---------- DATA IN THIS EXERCISE

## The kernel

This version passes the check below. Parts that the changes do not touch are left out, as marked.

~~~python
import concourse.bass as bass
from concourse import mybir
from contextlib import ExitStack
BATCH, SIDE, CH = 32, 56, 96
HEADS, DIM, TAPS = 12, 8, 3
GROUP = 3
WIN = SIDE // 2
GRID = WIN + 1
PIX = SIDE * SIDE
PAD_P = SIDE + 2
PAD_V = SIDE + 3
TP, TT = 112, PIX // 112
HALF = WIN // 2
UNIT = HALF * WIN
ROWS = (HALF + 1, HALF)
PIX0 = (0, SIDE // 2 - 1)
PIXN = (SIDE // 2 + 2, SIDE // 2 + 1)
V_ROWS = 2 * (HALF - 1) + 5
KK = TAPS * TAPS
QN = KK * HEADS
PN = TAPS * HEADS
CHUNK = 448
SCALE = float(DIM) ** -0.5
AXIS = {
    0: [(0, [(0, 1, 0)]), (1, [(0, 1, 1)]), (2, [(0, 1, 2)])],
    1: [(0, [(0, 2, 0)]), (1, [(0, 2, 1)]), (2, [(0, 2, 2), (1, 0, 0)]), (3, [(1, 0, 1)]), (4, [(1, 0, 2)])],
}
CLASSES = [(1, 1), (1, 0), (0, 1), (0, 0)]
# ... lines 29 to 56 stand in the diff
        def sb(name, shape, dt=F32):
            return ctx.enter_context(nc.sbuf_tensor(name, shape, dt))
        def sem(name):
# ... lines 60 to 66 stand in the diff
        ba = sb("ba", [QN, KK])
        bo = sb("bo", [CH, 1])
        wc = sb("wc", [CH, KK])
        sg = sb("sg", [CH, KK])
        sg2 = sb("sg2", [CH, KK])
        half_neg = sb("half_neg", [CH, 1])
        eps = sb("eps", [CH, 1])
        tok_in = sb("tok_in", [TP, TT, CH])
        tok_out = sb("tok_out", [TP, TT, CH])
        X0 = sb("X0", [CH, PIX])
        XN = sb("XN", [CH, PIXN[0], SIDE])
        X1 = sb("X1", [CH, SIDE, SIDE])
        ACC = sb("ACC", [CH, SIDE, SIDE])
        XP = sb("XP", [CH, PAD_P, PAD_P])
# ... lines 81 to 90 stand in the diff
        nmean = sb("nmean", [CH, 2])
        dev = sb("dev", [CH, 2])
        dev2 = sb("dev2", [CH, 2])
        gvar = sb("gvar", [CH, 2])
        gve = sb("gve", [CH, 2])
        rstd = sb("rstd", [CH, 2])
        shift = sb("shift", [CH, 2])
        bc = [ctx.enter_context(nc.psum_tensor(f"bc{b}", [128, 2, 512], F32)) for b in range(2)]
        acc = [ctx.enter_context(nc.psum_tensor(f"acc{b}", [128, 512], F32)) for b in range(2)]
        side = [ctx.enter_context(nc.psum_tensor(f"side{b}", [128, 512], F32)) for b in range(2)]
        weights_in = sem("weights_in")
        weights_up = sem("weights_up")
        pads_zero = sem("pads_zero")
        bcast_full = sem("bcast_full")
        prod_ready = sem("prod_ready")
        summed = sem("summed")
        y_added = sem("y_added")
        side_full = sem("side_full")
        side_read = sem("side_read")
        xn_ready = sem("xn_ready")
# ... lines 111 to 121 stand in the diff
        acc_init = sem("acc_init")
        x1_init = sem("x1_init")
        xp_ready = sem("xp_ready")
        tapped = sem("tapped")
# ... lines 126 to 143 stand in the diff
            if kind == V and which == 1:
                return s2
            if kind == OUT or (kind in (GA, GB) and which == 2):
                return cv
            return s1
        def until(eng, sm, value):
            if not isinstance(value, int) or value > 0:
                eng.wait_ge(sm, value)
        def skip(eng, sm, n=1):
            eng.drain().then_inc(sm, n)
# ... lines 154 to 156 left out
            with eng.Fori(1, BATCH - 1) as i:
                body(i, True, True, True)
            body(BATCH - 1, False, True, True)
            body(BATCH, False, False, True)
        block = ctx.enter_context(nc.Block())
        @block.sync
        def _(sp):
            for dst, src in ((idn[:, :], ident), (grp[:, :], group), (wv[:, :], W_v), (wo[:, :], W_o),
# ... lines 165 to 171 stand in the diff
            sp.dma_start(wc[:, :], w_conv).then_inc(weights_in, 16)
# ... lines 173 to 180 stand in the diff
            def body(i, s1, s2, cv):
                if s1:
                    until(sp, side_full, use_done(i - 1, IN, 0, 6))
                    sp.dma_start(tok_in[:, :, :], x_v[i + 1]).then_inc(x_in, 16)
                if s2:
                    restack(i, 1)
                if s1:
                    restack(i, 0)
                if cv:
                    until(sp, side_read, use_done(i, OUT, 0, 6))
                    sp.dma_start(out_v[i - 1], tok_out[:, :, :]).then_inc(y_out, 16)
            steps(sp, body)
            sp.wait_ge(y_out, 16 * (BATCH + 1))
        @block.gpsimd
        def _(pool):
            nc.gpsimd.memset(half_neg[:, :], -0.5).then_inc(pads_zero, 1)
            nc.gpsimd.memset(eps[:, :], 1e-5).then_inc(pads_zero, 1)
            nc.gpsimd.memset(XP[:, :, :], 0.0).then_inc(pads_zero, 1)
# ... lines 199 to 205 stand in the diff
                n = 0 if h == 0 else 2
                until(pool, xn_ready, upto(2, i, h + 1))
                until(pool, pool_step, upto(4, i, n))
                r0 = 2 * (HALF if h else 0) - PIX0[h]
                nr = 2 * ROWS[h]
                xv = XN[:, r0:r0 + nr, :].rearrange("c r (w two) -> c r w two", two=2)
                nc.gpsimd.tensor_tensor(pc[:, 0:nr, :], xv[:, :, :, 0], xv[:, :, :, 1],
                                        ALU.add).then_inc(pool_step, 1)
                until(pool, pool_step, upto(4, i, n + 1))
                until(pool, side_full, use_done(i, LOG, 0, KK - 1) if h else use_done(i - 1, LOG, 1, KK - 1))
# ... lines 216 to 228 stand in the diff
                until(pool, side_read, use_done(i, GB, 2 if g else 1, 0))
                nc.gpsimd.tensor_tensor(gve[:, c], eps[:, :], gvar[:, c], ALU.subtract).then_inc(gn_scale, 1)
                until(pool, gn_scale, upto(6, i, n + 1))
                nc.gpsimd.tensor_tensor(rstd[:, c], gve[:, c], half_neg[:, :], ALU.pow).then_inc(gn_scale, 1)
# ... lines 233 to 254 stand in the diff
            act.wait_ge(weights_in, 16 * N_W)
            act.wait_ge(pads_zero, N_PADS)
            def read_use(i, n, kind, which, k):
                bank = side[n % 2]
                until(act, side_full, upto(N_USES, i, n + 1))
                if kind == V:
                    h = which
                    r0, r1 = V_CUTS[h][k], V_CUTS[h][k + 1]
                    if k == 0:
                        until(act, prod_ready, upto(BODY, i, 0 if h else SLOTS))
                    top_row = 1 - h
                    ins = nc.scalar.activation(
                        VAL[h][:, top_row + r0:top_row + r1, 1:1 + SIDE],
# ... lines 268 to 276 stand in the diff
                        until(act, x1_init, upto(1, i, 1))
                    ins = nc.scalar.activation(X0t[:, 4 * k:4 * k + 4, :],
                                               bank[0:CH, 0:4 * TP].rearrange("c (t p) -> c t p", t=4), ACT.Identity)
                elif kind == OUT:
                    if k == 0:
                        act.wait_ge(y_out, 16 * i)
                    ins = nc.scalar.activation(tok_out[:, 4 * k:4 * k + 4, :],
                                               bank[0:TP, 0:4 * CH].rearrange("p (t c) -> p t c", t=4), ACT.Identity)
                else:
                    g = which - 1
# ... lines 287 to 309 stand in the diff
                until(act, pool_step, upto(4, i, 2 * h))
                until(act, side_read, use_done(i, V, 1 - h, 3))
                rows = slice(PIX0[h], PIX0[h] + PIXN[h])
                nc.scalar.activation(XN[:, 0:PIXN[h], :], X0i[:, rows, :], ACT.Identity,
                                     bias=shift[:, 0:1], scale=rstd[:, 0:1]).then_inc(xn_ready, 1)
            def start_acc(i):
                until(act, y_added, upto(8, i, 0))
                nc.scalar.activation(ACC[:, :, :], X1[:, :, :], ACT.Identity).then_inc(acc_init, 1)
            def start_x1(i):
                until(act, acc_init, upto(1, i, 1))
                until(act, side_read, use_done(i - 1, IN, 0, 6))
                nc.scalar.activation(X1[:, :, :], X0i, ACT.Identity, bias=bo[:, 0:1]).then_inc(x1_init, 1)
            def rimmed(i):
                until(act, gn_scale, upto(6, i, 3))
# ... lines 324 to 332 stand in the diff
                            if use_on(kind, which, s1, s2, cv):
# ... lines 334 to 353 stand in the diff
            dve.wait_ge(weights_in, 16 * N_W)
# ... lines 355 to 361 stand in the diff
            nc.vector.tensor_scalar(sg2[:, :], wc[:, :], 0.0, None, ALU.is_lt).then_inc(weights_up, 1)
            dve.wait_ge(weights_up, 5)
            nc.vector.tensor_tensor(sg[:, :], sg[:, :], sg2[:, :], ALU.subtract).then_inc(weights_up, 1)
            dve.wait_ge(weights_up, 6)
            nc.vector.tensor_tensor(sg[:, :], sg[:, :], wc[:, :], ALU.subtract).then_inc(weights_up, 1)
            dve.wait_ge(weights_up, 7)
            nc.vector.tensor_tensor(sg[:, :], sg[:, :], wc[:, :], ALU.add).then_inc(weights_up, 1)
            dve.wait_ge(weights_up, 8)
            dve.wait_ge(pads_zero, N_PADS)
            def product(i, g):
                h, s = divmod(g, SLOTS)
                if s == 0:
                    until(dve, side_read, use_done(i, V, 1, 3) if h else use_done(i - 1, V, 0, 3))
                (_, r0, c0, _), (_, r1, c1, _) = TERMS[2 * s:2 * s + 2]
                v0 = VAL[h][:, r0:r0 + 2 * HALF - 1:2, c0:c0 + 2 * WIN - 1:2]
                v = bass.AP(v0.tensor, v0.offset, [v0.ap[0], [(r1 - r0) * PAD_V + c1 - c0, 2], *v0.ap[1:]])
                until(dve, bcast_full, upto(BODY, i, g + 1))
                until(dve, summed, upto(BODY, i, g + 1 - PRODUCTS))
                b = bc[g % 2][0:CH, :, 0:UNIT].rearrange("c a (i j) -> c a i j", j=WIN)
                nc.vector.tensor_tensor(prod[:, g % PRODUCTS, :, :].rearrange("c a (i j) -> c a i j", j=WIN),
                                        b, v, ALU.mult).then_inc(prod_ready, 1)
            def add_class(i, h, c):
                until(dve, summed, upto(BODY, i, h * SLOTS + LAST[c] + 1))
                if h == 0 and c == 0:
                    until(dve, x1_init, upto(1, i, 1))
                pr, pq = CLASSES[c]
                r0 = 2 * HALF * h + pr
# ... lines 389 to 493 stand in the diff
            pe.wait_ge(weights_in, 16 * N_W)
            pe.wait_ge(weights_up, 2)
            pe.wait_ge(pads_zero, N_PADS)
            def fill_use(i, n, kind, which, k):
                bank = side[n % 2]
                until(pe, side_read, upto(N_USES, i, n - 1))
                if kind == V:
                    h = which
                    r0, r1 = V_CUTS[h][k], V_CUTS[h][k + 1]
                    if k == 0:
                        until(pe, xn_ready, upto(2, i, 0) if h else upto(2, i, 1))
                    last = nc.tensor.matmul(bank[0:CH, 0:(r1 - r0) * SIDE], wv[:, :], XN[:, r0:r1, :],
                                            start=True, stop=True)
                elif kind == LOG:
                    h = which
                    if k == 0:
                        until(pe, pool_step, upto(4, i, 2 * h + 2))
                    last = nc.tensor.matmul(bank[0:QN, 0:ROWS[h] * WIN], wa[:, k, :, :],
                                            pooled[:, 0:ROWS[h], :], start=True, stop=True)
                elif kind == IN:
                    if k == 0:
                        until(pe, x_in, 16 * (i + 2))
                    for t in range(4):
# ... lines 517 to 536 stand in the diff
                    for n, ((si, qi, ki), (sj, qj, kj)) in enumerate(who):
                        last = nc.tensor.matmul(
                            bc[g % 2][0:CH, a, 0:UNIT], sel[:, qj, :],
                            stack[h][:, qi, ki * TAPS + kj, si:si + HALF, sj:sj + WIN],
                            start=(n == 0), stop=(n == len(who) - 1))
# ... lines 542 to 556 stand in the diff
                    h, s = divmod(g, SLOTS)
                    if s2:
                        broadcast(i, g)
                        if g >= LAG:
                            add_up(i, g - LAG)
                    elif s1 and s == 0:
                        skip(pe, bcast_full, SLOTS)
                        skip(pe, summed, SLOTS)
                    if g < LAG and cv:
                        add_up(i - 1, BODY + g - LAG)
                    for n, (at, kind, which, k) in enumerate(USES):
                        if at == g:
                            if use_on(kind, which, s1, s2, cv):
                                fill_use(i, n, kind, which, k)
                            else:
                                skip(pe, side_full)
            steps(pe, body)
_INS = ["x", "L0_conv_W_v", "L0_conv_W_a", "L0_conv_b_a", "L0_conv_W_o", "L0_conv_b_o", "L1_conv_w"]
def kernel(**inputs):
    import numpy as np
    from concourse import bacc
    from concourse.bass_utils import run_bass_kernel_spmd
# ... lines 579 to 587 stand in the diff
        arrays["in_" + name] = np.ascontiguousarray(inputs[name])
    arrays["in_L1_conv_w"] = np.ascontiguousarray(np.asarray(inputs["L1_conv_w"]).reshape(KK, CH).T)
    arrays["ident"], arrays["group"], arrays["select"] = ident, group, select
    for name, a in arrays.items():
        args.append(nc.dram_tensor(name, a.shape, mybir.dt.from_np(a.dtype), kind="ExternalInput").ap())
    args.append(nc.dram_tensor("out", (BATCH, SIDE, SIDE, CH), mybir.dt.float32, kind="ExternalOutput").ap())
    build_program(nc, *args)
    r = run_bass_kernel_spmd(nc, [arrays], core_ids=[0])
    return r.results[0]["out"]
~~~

--------------------

- [ASSIGNMENT] Reproduce exactly the entries above, limited to the lines from the one with "# ... lines 517 to 536 stand in the diff" through the one with "add_up(i, g - LAG)", both included.

- [FINAL ANSWER]
# ... lines 517 to 536 stand in the diff
                    for n, ((si, qi, ki), (sj, qj, kj)) in enumerate(who):
                        last = nc.tensor.matmul(
                            bc[g % 2][0:CH, a, 0:UNIT], sel[:, qj, :],
                            stack[h][:, qi, ki * TAPS + kj, si:si + HALF, sj:sj + WIN],
                            start=(n == 0), stop=(n == len(who) - 1))
# ... lines 542 to 556 stand in the diff
                    h, s = divmod(g, SLOTS)
                    if s2:
                        broadcast(i, g)
                        if g >= LAG:
                            add_up(i, g - LAG)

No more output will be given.